● **THE PROBLEM**:
In the entries that follow, how many lines contain the word "packets"? Answer with the number only.
----- DATA FOR THE TASK
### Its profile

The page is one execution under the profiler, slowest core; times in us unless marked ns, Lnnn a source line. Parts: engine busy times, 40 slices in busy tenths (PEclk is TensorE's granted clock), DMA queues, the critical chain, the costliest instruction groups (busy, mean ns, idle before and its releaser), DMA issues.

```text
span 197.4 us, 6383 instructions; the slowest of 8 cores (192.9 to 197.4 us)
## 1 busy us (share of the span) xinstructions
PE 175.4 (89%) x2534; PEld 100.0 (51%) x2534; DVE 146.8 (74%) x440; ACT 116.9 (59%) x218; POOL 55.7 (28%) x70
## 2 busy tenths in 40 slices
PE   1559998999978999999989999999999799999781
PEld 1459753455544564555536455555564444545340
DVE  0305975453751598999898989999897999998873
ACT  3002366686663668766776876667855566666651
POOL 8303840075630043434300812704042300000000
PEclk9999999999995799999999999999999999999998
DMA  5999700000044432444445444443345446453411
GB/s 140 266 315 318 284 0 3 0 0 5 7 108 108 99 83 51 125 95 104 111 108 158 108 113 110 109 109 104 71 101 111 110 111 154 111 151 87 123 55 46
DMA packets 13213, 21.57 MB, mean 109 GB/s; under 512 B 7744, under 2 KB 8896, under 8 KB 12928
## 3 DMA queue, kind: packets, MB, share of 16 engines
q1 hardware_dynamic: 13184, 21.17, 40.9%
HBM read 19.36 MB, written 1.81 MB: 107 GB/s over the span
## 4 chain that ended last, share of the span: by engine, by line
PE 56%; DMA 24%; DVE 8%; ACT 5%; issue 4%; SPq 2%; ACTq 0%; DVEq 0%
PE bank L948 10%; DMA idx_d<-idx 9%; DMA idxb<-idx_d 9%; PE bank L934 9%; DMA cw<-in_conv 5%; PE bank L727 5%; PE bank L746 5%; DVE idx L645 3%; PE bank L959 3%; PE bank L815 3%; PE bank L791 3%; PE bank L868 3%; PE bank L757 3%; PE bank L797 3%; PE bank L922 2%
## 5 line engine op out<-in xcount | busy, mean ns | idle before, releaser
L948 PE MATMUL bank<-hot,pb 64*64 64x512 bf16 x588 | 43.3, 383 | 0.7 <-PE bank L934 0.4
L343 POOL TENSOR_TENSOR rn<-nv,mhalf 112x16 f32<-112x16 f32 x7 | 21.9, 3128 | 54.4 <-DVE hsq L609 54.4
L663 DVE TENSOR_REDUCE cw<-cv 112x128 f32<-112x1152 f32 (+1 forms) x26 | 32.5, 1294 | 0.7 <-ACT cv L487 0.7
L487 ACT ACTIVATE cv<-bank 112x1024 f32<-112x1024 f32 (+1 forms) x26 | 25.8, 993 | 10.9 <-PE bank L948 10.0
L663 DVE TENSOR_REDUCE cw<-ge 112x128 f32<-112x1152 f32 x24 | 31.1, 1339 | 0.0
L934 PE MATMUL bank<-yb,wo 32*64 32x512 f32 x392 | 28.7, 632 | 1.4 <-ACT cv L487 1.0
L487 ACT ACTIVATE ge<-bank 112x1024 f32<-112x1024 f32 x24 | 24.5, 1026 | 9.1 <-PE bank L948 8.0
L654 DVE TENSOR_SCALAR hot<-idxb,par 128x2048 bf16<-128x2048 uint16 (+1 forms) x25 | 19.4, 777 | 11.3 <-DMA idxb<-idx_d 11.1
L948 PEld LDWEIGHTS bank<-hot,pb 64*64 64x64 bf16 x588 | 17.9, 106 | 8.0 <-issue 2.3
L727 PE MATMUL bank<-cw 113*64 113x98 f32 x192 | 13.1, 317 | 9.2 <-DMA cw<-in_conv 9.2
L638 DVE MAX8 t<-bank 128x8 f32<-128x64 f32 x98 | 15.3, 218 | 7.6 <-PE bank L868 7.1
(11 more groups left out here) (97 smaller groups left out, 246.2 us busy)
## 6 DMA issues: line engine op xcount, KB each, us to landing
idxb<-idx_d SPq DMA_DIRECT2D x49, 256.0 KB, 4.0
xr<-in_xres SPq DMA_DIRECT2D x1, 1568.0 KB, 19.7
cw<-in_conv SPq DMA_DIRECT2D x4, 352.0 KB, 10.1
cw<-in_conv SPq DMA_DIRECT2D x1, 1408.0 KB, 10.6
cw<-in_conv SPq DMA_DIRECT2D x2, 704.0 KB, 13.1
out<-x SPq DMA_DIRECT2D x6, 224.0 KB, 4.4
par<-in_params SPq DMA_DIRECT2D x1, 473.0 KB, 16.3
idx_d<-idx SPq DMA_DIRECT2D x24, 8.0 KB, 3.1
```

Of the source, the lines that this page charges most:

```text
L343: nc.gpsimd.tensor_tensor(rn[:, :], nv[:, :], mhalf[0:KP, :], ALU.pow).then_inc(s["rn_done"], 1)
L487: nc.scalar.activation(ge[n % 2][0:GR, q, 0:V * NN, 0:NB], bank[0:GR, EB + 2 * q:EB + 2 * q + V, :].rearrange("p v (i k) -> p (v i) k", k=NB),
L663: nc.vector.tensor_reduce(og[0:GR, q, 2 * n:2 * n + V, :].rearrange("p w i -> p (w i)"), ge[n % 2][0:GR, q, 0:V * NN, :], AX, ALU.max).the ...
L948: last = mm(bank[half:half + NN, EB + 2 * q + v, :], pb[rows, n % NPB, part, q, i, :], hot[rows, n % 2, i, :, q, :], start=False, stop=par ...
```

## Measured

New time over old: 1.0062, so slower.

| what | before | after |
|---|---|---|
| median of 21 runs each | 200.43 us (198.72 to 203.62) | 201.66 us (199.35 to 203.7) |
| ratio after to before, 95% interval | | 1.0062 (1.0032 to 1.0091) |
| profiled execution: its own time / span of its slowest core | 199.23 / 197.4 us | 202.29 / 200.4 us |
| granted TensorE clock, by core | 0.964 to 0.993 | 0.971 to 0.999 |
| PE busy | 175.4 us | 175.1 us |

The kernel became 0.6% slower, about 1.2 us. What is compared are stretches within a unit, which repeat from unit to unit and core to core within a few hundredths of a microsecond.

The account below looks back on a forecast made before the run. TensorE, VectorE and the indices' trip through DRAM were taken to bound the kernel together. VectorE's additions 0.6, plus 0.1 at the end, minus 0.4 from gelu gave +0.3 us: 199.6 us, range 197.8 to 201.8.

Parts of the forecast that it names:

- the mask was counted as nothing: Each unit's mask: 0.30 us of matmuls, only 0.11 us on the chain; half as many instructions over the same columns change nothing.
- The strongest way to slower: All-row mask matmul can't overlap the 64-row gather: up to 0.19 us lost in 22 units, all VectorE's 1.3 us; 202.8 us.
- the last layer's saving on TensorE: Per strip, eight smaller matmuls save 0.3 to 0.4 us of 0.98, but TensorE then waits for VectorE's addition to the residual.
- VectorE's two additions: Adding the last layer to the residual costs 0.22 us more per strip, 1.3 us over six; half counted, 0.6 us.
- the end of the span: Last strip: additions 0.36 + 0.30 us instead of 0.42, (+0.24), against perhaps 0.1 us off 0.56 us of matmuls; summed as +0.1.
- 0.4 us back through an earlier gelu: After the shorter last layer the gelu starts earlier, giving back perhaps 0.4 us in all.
----------
● **OUTPUT**:
2